To find the number of ways the teacher can select 3 boys and 3 girls from her class, we can use combinations.
The number of ways to select 3 boys out of 20 is denoted as C(20, 3). This can be calculated as:
C(20, 3) = 20! / (3! * (20 - 3)!) = 20! / (3! * 17!) = (20 * 19 * 18) / (3 * 2 * 1) = 1140.
Similarly, the number of ways to select 3 girls out of 10 is denoted as C(10, 3). This can be calculated as:
C(10, 3) = 10! / (3! * (10 - 3)!) = 10! / (3! * 7!) = (10 * 9 * 8) / (3 * 2 * 1) = 120.
To find the total number of ways to select 3 boys and 3 girls, we multiply the two values:
Total number of ways = C(20, 3) * C(10, 3) = 1140 * 120 = 136,800.
So, there are 136,800 ways the teacher can select 3 boys and 3 girls to be in the play.

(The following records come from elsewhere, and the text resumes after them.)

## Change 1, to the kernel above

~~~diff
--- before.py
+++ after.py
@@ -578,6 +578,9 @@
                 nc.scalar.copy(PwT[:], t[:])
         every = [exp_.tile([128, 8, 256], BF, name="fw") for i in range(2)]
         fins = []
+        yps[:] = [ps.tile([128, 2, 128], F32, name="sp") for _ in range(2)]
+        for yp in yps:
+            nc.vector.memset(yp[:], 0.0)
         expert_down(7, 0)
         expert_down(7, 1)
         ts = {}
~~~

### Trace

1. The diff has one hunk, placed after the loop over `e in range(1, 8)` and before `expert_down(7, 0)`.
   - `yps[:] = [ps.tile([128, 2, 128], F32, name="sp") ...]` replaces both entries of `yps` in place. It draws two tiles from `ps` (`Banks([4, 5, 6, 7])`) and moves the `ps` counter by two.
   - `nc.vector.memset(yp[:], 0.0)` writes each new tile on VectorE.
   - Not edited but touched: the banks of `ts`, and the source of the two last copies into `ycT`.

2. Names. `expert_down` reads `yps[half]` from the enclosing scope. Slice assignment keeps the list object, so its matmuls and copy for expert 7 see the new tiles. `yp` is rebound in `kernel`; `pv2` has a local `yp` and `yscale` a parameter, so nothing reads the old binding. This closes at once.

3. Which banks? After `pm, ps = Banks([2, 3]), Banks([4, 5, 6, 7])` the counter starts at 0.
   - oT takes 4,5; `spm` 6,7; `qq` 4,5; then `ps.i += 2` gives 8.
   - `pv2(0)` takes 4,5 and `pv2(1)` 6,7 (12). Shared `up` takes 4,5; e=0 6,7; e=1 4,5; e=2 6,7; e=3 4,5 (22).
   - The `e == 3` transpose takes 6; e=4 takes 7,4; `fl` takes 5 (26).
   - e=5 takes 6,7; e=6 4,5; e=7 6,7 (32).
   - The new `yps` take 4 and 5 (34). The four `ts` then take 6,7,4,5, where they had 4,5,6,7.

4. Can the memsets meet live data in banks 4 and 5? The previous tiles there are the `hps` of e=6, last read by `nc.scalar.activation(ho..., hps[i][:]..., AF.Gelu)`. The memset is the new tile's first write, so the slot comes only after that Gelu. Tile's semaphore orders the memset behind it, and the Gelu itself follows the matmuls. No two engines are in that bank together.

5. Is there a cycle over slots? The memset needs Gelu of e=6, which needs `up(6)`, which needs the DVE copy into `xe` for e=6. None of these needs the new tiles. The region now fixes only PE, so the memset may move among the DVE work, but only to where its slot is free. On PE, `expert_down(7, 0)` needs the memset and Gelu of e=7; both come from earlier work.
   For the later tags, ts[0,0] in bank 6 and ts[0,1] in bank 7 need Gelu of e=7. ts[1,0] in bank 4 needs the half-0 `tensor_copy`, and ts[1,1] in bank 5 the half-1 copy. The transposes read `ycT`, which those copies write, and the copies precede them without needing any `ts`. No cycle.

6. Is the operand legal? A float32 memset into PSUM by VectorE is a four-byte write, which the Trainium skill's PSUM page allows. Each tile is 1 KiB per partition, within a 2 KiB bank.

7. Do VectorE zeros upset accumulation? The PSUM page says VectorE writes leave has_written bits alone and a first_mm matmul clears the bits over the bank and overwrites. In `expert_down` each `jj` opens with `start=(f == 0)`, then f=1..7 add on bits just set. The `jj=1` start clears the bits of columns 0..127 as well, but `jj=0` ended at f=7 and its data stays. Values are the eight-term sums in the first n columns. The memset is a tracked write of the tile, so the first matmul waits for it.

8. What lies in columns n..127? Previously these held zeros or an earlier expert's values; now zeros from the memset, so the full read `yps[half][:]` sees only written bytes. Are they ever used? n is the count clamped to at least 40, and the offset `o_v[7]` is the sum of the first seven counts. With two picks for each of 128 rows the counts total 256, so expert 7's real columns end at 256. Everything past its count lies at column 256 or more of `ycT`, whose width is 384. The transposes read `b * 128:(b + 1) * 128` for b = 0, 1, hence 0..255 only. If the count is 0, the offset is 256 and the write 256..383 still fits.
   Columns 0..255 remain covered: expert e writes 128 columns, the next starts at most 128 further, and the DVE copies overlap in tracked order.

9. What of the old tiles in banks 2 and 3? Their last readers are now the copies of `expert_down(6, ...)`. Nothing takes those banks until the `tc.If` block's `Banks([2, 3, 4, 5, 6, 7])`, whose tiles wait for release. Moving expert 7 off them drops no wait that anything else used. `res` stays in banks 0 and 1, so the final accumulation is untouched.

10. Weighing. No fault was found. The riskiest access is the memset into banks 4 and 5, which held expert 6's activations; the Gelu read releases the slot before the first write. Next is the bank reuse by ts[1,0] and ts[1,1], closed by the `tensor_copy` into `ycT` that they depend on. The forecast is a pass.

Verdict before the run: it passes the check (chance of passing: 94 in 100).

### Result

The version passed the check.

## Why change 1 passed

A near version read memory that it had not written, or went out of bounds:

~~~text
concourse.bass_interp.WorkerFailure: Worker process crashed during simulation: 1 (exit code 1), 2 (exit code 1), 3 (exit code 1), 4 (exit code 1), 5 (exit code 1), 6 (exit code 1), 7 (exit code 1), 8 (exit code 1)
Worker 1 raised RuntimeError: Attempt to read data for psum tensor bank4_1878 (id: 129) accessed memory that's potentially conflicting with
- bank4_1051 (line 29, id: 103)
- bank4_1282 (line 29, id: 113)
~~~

To solve this problem, we can use the concept of combinations. The number of ways to select 3 boys out of 20 can be calculated using the formula for combinations:
C(n, k) = n! / (k! * (n - k)!)
where n is the total number of boys (20) and k is the number of boys we want to select (3). Applying the formula, we have:
C(20, 3) = 20! / (3! * (20 - 3)!)
Similarly, we can calculate the number of ways to select 3 girls out of 10 using combinations:
C(10, 3) = 10! / (3! * (10 - 3)!)
Since the teacher needs to select both 3 boys and 3 girls, we then multiply these two results together:
Total number of ways = C(20, 3) * C(10, 3)
Now, let's calculate each part step by step:
C(20, 3) = 20! / (3! * (20 - 3)!)
= 20! / (3! * 17!)
= (20 * 19 * 18) / (3 * 2 * 1)
= 1140
C(10, 3) = 10! / (3! * (10 - 3)!)
= 10! / (3! * 7!)
= (10 * 9 * 8) / (3 * 2 * 1)
= 120
Total number of ways = C(20, 3) * C(10, 3)
= 1140 * 120
= 136,800
Therefore, there are 136,800 ways in which the teacher can select 3 boys and 3 girls from her class of 20 boys and 10 girls for the play.